§ About this exercise
Hunt through the lines below for the string "last" and copy each one that has it.

Provided entries START

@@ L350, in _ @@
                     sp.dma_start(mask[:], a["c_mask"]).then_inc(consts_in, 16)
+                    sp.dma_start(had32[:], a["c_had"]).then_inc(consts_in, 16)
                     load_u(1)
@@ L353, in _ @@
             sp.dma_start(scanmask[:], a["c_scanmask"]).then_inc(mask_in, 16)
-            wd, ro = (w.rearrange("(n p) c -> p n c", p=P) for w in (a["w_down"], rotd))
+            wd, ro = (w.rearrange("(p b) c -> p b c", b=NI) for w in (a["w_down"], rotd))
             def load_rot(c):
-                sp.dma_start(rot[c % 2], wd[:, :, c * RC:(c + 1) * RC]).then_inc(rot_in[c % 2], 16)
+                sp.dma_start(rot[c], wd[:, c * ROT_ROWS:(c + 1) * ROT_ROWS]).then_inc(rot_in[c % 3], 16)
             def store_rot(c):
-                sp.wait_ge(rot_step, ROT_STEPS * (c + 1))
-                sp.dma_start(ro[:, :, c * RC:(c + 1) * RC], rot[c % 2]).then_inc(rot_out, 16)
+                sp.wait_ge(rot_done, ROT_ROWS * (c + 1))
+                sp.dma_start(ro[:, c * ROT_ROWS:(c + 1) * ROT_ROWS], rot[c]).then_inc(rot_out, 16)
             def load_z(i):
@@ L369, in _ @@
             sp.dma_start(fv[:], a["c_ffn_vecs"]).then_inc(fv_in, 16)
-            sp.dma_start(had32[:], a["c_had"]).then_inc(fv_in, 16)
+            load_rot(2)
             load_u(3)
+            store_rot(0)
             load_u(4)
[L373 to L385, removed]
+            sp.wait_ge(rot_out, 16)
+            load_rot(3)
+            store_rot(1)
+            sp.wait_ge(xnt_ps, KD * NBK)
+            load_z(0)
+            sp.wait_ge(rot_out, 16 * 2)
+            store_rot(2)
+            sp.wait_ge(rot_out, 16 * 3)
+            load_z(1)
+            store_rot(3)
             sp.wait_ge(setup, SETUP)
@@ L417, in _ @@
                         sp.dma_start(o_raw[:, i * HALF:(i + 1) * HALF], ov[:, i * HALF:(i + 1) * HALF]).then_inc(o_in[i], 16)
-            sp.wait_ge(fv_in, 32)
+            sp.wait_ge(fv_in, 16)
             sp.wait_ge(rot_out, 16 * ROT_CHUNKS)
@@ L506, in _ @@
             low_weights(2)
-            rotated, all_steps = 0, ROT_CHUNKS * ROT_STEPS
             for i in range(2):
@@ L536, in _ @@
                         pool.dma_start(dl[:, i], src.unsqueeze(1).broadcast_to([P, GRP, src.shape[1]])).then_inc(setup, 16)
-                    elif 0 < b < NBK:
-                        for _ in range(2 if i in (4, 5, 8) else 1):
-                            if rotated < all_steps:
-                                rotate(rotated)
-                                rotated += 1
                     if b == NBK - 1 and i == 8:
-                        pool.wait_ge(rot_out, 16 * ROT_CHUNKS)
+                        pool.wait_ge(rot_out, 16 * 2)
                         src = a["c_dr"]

Provided entries END
Provided entries START

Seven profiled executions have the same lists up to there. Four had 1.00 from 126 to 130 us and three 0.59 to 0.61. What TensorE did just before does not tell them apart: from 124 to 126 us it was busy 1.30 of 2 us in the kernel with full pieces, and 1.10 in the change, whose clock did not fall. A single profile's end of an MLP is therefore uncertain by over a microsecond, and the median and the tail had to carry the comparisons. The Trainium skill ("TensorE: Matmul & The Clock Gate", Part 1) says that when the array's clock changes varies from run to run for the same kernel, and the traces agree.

Provided entries END
Provided entries START

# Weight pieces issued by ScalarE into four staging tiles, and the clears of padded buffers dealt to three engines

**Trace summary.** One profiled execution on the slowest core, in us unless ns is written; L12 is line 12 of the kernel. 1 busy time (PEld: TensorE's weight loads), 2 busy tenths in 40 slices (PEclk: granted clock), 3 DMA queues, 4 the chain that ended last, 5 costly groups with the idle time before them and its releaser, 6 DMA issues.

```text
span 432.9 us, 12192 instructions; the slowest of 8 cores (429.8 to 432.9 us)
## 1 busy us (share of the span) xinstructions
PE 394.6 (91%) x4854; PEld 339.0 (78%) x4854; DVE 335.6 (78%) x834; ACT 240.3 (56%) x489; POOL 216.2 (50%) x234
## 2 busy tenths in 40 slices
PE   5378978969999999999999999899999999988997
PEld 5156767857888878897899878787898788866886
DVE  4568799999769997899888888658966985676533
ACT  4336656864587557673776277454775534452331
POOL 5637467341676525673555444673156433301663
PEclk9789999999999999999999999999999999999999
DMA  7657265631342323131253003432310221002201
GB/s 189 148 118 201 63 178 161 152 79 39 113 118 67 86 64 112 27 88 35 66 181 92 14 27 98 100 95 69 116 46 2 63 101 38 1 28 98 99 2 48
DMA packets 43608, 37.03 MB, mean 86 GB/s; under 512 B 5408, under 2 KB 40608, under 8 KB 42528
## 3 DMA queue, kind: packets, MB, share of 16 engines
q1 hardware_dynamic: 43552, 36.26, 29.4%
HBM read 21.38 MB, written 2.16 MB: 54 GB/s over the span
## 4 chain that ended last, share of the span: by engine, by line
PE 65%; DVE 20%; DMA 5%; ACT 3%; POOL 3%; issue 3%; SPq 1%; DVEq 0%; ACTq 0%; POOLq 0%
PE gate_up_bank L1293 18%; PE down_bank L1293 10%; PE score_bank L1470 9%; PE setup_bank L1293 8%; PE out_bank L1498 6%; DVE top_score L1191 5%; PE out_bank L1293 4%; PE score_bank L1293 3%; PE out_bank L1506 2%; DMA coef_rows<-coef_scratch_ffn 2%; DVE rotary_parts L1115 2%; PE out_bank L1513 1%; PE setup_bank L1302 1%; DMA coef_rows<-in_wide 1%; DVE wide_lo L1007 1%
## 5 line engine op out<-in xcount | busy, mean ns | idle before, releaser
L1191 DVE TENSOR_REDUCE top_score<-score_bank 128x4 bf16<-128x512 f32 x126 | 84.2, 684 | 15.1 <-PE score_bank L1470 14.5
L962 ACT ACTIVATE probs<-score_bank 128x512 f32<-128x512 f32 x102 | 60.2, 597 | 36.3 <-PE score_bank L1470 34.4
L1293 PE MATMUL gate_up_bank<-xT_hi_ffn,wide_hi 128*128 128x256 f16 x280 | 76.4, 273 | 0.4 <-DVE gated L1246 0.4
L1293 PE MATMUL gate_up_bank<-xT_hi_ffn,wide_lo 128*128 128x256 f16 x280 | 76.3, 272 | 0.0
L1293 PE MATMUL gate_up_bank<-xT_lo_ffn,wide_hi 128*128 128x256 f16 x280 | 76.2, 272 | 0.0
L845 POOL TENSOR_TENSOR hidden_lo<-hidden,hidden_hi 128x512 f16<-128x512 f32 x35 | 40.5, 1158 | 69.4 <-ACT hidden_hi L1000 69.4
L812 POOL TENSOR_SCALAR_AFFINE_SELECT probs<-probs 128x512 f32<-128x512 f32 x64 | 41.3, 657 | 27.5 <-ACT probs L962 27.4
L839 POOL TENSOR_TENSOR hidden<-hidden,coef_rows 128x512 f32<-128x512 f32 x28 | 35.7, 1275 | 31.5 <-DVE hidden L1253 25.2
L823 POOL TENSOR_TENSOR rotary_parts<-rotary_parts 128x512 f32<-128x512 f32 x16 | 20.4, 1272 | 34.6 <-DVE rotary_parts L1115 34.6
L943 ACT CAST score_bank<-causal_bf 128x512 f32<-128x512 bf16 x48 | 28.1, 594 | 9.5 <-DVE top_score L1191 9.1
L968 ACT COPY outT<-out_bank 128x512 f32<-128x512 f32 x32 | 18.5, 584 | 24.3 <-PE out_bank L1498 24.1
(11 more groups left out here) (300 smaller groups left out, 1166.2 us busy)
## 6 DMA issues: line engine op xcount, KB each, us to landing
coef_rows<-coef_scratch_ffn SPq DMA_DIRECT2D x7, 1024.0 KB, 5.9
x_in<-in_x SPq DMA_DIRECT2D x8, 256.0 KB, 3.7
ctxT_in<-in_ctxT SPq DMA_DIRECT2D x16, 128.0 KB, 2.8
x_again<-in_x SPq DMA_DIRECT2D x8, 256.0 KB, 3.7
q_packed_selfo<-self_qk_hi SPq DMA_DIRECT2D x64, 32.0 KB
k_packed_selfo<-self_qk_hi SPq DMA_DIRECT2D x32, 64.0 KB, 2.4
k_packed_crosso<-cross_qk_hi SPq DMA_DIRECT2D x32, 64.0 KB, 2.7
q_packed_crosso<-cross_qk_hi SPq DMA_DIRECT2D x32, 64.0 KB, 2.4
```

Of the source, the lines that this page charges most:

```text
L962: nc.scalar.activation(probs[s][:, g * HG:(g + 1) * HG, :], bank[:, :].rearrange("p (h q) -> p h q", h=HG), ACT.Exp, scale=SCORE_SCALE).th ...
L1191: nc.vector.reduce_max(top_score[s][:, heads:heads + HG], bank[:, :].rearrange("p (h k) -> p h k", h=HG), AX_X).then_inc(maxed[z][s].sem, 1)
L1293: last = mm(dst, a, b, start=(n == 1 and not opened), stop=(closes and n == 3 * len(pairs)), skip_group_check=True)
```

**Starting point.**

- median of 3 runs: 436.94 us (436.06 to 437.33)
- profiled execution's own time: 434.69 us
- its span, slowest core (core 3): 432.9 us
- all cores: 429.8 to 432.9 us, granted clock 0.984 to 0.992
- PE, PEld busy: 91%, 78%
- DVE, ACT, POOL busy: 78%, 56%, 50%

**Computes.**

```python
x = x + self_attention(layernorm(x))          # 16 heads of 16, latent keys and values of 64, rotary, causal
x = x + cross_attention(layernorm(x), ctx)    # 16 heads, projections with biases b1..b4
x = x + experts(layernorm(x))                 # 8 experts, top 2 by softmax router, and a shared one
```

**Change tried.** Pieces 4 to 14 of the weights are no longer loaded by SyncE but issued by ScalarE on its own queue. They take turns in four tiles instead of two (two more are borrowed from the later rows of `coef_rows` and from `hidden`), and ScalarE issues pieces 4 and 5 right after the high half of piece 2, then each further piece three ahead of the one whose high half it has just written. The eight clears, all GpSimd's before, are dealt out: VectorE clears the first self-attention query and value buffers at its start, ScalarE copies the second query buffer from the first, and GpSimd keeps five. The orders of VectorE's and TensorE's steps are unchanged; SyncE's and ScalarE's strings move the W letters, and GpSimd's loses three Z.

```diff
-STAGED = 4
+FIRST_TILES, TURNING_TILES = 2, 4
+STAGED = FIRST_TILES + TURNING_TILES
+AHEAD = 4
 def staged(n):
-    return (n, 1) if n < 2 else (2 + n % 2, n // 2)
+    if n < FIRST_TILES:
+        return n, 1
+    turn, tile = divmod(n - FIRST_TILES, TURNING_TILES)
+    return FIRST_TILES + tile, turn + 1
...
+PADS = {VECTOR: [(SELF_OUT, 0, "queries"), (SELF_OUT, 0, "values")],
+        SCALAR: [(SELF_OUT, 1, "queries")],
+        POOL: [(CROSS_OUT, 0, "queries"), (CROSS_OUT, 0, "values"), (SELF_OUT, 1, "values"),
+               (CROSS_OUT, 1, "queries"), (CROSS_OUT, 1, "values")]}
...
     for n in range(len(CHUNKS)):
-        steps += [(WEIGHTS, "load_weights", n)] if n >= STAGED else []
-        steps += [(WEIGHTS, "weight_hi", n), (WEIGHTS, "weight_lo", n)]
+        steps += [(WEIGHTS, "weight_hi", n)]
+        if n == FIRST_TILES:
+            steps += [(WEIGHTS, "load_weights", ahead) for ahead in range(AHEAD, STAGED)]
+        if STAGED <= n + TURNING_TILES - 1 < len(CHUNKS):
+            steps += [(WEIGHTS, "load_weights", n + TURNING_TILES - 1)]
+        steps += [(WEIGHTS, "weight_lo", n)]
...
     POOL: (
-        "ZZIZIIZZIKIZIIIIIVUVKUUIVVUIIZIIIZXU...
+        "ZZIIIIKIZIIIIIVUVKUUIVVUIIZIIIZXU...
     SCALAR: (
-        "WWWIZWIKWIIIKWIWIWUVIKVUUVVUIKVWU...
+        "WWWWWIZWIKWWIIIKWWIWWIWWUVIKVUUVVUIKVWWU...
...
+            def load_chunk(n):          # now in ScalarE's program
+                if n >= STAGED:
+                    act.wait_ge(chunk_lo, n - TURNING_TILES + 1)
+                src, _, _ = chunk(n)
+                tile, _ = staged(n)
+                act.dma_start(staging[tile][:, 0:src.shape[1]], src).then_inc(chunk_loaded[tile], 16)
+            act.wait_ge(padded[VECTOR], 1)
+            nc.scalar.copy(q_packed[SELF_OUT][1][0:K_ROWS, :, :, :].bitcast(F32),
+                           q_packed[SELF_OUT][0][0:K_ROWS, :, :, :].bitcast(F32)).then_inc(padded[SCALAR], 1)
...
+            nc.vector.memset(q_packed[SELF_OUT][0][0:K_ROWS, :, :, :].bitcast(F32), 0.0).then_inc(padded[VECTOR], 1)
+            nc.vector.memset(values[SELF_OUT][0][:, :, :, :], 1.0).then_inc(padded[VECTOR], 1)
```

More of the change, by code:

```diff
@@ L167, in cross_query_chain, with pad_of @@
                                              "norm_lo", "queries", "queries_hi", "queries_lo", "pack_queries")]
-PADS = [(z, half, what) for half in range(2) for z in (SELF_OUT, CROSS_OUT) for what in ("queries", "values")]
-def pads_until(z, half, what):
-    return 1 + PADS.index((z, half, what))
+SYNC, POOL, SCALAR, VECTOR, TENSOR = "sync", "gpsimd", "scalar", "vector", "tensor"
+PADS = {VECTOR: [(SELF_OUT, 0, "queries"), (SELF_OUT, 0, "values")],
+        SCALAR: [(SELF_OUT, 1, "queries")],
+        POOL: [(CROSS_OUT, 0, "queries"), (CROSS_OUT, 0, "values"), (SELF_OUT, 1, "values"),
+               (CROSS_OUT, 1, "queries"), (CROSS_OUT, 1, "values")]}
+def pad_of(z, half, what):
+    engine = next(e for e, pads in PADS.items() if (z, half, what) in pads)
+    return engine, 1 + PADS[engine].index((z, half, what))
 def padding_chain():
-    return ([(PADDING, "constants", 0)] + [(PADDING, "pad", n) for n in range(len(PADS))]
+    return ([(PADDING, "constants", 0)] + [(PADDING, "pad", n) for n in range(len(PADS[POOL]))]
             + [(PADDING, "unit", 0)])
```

Provided entries END

§ Answer for this exercise
**Trace summary.** One profiled execution on the slowest core, in us unless ns is written; L12 is line 12 of the kernel. 1 busy time (PEld: TensorE's weight loads), 2 busy tenths in 40 slices (PEclk: granted clock), 3 DMA queues, 4 the chain that ended last, 5 costly groups with the idle time before them and its releaser, 6 DMA issues.
## 4 chain that ended last, share of the span: by engine, by line
L1293: last = mm(dst, a, b, start=(n == 1 and not opened), stop=(closes and n == 3 * len(pairs)), skip_group_check=True)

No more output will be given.